SEOUL, KOMPAS.com - Seorang pejabat tinggi AS menyebut Korea Utara kemungkinan memiliki "lebih banyak simpanan" senjata setelah berhasil melakukan uji coba rudal balistik antarbenua terbesar yang pernah ada.
Tuduhan itu disampaikan ketika Washington menyerukan sanksi internasional yang lebih keras di Dewan Keamanan PBB pada Jumat (26/3/2022).
Baca juga: Korea Utara Akui Tembakkan Rudal Monster Hwasong-17, Kim Jong Un Bersorak
Peluncuran Kamis (25/3/2022) adalah pertama kalinya Pyongyang menembakkan rudal paling kuat Kim Jong Un dari jarak penuh sejak 2017.
Uji coba itu dilakukan di bawah "bimbingan langsung" Kim, untuk memastikan negaranya siap untuk "konfrontasi lama" dengan Amerika Serikat, menurut outlet media pemerintah KCNA pada Jumat (26/3/2022).
"Kami melihat ini sebagai bagian dari pola pengujian dan provokasi dari Korea Utara... kami pikir kemungkinan masih ada lagi (senjata)," kata Penasihat Keamanan Nasional Gedung Putih Jake Sullivan kepada wartawan yang bepergian dengan Air Force One bersama Presiden Joe Biden dilansir dari AFP.
Rudal itu tampaknya telah melakukan perjalanan lebih tinggi dan lebih jauh daripada ICBM sebelumnya yang diuji oleh negara bersenjata nuklir itu, termasuk yang dirancang untuk menyerang di mana saja di daratan AS.
Baca juga: AS Beri Sanksi Baru pada Korea Utara Terkait Uji Coba Rudal ICBM
Di Dewan Keamanan PBB pada Jumat (26/3/2022), AS mengatakan peluncuran baru-baru ini adalah "provokasi yang semakin berbahaya", dan menyerukan "resolusi untuk memperbarui dan memperkuat rezim sanksi" terhadap Pyongyang.
Langkah itu akan menindaklanjuti sanksi yang diterapkan setelah uji coba terakhir Korea Utara pada 2017. Saat itu DK PBB menjanjikan tindakan lebih lanjut jika peluncuran di masa depan, kata Duta Besar AS untuk PBB Linda Thomas-Greenfield.
“Inilah yang terjadi.

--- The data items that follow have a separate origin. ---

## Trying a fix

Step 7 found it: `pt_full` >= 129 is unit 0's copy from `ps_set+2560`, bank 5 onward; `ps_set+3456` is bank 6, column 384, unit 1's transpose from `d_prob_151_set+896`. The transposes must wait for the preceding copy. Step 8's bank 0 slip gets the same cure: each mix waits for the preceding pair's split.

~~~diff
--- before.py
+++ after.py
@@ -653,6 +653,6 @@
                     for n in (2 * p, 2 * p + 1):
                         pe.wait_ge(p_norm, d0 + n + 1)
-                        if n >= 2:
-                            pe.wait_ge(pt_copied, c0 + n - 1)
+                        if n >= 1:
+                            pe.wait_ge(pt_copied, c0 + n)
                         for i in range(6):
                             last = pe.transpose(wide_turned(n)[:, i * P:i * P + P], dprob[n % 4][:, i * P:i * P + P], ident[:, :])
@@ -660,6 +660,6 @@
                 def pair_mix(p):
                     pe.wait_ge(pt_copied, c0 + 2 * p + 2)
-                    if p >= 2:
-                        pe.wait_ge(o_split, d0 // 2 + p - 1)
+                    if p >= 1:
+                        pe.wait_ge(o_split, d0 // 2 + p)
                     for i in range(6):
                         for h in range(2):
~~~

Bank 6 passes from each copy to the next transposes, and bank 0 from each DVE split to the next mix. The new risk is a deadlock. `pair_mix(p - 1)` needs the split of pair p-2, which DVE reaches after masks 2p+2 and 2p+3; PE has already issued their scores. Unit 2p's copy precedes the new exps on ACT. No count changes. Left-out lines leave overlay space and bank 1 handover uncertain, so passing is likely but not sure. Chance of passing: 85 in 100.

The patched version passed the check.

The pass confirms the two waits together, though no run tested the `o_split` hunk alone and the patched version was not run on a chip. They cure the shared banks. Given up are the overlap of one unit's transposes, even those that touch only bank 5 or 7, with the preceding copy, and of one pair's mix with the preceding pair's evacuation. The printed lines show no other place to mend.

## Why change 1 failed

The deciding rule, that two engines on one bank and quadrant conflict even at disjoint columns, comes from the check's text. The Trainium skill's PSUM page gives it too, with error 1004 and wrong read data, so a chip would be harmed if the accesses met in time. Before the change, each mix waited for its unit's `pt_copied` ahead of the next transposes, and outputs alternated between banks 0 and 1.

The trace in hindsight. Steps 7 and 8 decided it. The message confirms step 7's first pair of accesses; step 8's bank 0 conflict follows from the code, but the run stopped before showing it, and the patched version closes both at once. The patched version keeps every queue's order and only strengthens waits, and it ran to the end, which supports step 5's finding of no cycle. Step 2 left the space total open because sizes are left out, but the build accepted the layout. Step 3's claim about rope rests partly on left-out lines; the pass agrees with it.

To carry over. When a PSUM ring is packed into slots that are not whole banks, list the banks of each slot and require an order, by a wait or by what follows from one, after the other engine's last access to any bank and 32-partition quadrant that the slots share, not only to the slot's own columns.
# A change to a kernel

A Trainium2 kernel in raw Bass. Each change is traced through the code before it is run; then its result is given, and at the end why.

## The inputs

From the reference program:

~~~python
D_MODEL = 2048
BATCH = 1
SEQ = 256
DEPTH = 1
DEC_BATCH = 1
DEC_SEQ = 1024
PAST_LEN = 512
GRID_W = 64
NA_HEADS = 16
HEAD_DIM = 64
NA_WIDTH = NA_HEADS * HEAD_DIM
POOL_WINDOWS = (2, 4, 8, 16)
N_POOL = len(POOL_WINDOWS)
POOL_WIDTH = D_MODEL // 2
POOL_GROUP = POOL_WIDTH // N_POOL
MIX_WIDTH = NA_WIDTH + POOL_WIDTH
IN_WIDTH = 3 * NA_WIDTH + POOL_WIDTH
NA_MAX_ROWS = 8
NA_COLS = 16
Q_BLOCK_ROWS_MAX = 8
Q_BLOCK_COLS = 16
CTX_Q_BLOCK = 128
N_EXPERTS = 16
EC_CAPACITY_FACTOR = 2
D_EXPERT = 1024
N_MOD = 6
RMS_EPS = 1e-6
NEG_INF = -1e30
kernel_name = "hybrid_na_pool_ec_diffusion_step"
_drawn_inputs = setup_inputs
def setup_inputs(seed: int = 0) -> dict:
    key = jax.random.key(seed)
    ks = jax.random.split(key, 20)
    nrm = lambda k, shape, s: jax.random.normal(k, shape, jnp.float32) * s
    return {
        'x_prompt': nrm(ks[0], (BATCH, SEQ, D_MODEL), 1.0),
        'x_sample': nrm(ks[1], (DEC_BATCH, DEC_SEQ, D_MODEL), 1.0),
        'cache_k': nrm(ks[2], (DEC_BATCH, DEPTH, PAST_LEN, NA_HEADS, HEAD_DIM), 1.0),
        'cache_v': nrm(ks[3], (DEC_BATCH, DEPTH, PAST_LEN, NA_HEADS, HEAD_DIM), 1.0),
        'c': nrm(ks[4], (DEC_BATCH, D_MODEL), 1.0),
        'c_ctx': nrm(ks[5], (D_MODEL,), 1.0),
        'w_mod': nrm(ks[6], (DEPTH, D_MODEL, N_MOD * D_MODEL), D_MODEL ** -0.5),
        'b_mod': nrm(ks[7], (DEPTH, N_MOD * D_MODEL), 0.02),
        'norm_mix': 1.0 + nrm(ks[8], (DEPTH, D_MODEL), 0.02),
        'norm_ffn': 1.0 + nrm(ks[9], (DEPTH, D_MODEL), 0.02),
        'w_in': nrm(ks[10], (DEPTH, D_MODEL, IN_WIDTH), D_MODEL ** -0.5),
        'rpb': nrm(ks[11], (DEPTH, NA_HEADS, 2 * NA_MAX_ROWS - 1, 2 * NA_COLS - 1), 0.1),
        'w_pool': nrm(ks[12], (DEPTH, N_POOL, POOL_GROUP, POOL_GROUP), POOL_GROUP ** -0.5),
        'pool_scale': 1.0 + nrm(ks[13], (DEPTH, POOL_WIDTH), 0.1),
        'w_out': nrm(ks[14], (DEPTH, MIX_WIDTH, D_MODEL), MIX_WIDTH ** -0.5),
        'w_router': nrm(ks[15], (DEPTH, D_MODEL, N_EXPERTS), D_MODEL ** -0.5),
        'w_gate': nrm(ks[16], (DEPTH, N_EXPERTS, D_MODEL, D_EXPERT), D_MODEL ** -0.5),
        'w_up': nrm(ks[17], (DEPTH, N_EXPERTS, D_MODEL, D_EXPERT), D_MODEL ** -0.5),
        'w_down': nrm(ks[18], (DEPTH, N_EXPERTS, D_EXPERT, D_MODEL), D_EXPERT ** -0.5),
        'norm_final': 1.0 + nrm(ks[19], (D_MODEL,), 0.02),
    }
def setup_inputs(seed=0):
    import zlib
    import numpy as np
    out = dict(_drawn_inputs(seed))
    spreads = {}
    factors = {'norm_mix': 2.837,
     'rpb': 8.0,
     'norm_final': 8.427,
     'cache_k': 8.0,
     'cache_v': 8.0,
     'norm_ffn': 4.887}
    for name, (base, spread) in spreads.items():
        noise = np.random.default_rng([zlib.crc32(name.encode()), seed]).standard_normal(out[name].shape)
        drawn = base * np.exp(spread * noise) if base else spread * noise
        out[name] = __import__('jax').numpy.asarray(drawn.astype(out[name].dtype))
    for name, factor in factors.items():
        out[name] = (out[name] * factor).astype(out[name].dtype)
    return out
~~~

Jadi sekarang saatnya untuk mengambil tindakan itu,” tambahnya.
Namun, China mendesak "kehati-hatian dan akal sehat".
"Tidak ada pihak yang harus mengambil tindakan apa pun yang akan mengarah pada ketegangan yang lebih besar," kata duta besar China untuk PBB Zhang Jun.
Rusia memperingatkan agar tidak mengikuti jejak Washington dalam memperketat sanksi.
Moskwa yakin hal itu akan "melampaui kerangka pemotongan pembiayaan" untuk program rudal dan nuklir DPRK, dan justru akan "mengancam warga Korea Utara dengan masalah sosial-ekonomi dan kemanusiaan yang tidak dapat diterima".
Baca juga: Korea Utara Tembakkan Rudal Balistik Antarbenua, Jatuh di Jepang
Setelah pertemuan itu, 15 negara termasuk anggota tetap Dewan Keamanan Inggris, Perancis dan AS - tetapi tanpa China dan Rusia - merilis pernyataan bersama yang mendesak negara-negara anggota PBB, khususnya anggota DK PBB, untuk berbuat lebih banyak.
“DPRK menunjukkan tekadnya untuk terus memajukan program senjatanya karena meningkatkan perilaku provokatifnya – namun Dewan tetap diam,” kata pernyataan itu, yang mengikutsertakan anggota tidak tetap Dewan Keamanan Brasil, Irlandia dan Norwegia, juga Jerman, Jepang dan Korea Selatan.